02 Jun Queering DBT – In Honor of Pride
June is officially Pride Month and with the current political climate in the country making laws to restrict our very existence, I am proud to be a Queer therapist supporting Queer youth.
I am also proud to work for and alongside such supportive people at Hartstein Psychological Services.
Just a Little History
Pride was a protest and continues to be a protest. Marsha “Pay It No Mind” Johnson and other Queer and Trans* people of color led the revolt against police officers harassing queer folks and invading spaces that were inclusive and welcoming. It was the first time queer people really disrupted the status quo—the riot lasted 6 days starting on June 28th, 1969. This event transformed the Gay Liberation Movement and a year later in 1970, the first pride marches happened.

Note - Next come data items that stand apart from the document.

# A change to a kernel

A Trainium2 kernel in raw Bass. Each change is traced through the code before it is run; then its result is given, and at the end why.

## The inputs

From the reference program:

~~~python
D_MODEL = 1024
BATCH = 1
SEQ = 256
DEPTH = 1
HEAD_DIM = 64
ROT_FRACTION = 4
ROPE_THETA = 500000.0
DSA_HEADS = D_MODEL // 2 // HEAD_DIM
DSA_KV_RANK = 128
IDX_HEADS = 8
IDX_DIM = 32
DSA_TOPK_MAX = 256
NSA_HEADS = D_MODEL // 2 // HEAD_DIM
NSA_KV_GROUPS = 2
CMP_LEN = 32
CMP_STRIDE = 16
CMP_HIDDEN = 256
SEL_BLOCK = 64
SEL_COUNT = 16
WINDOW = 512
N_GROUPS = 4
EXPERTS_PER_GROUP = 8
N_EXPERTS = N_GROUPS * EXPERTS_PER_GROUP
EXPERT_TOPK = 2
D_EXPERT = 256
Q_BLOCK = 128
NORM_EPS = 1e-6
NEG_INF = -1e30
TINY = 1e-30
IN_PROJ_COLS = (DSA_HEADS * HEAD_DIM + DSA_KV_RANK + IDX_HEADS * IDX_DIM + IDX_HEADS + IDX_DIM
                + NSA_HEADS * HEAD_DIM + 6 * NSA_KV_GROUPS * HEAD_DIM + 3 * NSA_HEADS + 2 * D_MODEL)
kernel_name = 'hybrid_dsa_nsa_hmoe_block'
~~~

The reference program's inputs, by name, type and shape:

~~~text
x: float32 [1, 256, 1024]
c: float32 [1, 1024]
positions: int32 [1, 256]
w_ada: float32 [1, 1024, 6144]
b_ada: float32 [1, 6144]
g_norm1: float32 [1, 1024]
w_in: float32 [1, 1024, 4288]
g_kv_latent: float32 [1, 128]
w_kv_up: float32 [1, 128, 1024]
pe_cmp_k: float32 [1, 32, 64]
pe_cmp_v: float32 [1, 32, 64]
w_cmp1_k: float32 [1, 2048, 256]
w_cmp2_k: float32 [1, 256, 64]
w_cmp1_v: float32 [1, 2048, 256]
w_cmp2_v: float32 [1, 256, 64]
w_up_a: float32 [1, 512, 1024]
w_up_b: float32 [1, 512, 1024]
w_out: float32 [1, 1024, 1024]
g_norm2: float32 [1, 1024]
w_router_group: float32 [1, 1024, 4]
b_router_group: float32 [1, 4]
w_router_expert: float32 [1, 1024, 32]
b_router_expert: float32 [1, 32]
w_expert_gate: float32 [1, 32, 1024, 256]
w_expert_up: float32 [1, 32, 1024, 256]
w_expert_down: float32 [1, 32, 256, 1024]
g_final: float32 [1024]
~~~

“My silences had not protected me. Your silence will not protect you.” – Audre Lorde
Our very existence is a radical act and as Queer people, we have so many obstacles to overcome, which can really be dysregulating. Queer young people are more likely to experience depression, anxiety, suicidal ideation, and self-harm (just to name a few).
Why is that? Over 540 anti-LGBTQ bills have been introduced in state legislatures, over 220 bills specifically target transgender and non-binary people, and 45 anti-LGBTQ bills have been enacted. That’s a lot of effort for such a small percentage of our population. According to the Human Rights Campaign in 2021, approximately 8% of the United States identified as LGBTQ, or something other than heterosexual.

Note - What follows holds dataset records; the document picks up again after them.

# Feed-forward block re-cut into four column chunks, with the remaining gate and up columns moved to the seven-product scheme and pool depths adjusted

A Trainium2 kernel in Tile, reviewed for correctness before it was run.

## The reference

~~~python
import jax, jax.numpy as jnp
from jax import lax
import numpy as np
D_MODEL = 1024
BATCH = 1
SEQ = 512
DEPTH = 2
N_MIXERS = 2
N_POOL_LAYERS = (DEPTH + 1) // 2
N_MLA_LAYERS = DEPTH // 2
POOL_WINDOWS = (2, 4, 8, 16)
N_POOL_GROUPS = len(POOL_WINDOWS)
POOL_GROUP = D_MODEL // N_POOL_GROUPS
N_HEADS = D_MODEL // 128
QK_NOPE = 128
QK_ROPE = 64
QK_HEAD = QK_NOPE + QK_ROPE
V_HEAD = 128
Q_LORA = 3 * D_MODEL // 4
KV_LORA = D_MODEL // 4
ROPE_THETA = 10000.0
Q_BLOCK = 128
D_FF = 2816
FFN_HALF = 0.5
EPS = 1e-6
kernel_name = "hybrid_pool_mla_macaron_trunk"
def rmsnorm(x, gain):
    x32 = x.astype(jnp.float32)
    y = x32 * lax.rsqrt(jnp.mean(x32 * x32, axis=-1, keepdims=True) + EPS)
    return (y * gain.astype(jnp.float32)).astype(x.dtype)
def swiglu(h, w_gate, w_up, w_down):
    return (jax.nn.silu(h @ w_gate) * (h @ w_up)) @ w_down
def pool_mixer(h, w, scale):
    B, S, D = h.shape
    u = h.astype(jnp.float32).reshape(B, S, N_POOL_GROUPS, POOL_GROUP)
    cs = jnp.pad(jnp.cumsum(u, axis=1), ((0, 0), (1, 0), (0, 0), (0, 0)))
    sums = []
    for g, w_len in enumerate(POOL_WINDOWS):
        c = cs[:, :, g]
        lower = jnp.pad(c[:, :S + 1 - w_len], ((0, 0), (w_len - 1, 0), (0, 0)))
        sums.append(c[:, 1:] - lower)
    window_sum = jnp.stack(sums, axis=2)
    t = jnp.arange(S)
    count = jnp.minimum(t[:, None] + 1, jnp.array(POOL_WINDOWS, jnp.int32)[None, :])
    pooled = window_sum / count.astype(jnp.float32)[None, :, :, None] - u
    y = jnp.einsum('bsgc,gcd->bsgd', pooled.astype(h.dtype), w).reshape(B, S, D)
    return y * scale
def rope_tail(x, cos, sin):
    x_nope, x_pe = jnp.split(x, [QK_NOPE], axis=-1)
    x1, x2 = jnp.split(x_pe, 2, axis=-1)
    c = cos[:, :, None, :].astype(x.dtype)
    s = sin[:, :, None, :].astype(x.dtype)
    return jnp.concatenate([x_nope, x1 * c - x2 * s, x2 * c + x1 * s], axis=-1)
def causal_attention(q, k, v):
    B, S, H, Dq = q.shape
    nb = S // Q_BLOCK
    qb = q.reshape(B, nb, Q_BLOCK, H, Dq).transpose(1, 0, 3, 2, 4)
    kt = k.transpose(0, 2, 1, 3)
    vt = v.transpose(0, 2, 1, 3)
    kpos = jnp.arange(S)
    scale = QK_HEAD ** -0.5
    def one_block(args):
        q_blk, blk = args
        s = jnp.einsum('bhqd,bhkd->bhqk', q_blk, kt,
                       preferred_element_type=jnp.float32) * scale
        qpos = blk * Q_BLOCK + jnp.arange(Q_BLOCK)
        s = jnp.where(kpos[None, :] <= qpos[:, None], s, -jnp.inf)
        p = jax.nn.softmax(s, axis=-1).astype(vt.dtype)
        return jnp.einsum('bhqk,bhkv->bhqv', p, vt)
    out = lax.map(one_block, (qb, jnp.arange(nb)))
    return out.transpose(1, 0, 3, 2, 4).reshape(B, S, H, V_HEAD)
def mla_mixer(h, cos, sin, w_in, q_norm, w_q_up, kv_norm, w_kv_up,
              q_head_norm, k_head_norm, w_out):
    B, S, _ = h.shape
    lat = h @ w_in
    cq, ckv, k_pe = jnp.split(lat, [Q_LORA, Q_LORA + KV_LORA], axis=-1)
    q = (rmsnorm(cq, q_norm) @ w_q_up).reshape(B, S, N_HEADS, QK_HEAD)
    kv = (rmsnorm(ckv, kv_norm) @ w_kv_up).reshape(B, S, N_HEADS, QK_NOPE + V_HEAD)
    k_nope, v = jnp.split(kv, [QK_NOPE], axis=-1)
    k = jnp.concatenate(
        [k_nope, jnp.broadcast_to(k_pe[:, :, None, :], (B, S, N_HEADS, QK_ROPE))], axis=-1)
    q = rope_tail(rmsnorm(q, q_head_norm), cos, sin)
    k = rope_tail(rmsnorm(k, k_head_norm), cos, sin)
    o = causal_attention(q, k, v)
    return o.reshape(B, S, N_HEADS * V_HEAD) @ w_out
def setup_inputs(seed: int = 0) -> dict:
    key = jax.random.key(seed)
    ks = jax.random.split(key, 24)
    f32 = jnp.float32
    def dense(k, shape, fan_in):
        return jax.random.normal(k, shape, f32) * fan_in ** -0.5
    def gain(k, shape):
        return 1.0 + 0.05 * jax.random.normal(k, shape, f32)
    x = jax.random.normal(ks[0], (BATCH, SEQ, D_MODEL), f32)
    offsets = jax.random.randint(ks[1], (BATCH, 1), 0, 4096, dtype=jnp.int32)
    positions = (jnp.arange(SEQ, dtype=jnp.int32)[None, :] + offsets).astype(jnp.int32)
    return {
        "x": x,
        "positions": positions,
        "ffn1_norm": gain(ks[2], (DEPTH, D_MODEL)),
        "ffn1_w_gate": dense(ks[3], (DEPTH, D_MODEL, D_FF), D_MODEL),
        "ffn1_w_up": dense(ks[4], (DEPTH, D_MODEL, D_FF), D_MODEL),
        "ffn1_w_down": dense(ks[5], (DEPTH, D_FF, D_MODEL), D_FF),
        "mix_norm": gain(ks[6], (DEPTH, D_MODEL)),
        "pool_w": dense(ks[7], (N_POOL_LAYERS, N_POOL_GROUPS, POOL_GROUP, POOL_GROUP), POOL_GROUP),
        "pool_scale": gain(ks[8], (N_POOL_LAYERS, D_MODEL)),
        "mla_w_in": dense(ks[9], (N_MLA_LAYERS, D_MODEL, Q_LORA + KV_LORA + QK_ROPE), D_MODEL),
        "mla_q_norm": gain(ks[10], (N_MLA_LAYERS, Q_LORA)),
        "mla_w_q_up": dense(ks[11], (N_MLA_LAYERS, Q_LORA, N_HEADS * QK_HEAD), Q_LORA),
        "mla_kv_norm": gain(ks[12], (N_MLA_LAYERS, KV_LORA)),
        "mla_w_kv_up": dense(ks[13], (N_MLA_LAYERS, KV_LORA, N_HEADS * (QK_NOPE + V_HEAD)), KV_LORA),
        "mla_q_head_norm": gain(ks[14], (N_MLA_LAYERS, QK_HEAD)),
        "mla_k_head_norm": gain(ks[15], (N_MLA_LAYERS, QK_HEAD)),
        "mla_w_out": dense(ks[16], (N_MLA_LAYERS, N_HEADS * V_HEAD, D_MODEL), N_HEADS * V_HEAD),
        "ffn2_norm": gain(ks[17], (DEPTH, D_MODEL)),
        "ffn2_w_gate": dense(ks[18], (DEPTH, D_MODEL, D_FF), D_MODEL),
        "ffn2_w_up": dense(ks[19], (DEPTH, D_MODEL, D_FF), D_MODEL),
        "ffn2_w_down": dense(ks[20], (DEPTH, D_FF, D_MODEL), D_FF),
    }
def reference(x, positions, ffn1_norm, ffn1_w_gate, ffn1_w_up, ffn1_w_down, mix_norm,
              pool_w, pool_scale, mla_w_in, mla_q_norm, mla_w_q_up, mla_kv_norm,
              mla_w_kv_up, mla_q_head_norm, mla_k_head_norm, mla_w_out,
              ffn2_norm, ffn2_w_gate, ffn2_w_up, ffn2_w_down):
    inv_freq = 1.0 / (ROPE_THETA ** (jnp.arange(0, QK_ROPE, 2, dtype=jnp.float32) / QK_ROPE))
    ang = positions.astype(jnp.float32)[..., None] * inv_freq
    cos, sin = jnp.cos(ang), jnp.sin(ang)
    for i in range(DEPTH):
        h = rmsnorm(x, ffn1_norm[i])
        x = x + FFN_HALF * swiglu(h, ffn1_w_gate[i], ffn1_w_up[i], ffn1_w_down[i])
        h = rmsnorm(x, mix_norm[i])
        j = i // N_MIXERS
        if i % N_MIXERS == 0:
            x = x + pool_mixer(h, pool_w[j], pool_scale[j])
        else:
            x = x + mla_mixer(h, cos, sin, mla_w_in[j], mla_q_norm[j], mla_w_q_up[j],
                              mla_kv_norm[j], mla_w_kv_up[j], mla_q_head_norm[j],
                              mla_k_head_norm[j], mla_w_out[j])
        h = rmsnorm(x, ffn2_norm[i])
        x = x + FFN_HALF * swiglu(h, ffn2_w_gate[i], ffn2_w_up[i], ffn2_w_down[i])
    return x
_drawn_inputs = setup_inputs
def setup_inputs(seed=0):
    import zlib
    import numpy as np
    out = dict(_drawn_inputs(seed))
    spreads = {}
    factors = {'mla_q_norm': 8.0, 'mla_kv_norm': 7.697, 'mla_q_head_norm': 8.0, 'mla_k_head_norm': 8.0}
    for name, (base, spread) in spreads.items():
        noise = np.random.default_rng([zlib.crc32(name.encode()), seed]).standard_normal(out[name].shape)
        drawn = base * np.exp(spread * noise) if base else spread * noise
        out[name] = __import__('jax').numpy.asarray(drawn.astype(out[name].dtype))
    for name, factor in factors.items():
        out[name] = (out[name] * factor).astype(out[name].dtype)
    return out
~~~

So, how do we take care of ourselves?
How is it possible to be loud, proud, glittery and SAFE? The radical approach is taking care of yourself. I’ll say it again, “take care of yourself.” Be yourself and do what’s comfortable for you. Some situations require safety first. Some situations allow us to be unapologetically ourselves.
Let’s look at some skills we can use to make this Pride Month colorful, radical and positively fabulous.
- Emotion Regulation — Accumulate Positive Experiences.
- Short term: increase pleasant events like pride marches or hanging out with your friends. Do one thing each day, practice opposite action and be mindful (even though June is Pride Month, we can celebrate all year long).
- Long term: build a community—online, in person or both! Find a space that makes you feel comfortable.
- Interpersonal Effectiveness — Getting others to do what you want (DEAR MAN), maintaining self-respect (FAST), and building and maintaining relationships (GIVE). Be unapologetically you, learn to love yourself (flaws and all) and surround yourself with people who respect you as you are.
- Mindfulness — ‘What’ Skills; observe, describe and participate. Be present, focus on yourself and what you’re doing. Being present can be rewarding and a safety skill. Building memories with others that support you so that one day you can share your story.
- Distress Tolerance — S.T.O.P. Stop, Take a step Back, Observe, Proceed mindfully. Be aware of what you’re feeling and what’s going on around you. Peer pressure is no fun, only do what you are comfortable with at that moment. You always have time to grow.
Parents, Guardians & Supportive Adults
How can you support your kids? Be supportive, be curious and be open! You don’t have to fully understand—walking the middle path allows you to have a conversation with love and support even if you don’t quite get it. Identity is complicated. For too long, we’ve been expected to fit into a nice little box. Well, that box isn’t big enough for all the gorgeous personality that your kids have to offer. Listening is a powerful tool.
As always, talk with your therapist for resources to make this month extra special for you. Be safe, be aware, and be you.